12 agosto 2013

El aleteo de la espera

La vida nos había encontrado en tiempos de luchas y cruzadas. Cuando las ilusiones forman parte de cada paso dado y se sueña con cambiar algo distinto a nosotros mismos.
En un pequeño bar, lleno de humo, alcohol y vida, me susurró que no recordaba cuando comenzó.
Pero que después de tantos años, sí que sabía identificar muy bien los síntomas: la excitación, el pellizco en el estómago, el ligero temblor de mano al coger las llaves...
También sabía por qué odiaba los domingos. Y las vacaciones. No le permitían llevar a cabo su ritual.

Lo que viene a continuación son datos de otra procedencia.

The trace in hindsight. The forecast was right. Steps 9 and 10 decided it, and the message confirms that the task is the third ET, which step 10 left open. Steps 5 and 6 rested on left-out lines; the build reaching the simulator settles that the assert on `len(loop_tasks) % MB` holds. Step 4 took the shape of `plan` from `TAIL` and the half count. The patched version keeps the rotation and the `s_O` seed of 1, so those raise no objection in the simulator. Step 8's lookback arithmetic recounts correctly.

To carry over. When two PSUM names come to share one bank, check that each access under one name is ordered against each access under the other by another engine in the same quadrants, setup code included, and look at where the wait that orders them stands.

Amaba los instantes previos.
Volver a casa al mediodía. Entrar en el portal...y comenzar a acercarse. Algunos días, muy despacio,  saboreando el momento. Otros, con ansiedad, con rapidez, sintiendo el palpitar del corazón.
Viviendo con intensidad, esos escasos segundos que le daban sentido a cada día.

Abrir el buzón.
Con la misma ilusión que un niño.  Con la misma esperanza que un viejo.
Respirar la espera.
Cada día,  de cada semana,  de cada año.
Esperar...algo.
Lo inabarcable contenido dentro de un pequeño rectángulo de papel blanco, con su propio nombre escrito en él.
O un pedazo de mundo retratado en una instantánea y detenido en sus manos.
Algo que susurrara un cambio, una puerta, una intención, un batir de alas, una bocanada de deseo...
Esperar.
Esperar.




El martes, frente a un vaso de te helado, con el olor de cipreses de fondo, y una suave brisa moviendo con suavidad la ropa tendida en las ventanas, con una sonrisa teñida de silencio y posibilidades, y los ojos llenos de palabras no pronunciadas, me entregó, envueltas en un pequeño pañuelo blanco de seda, las llaves de su buzón.
Después, se alejó calle abajo entre las sombras de los castaños y las alas de pequeñas mariposas blancas.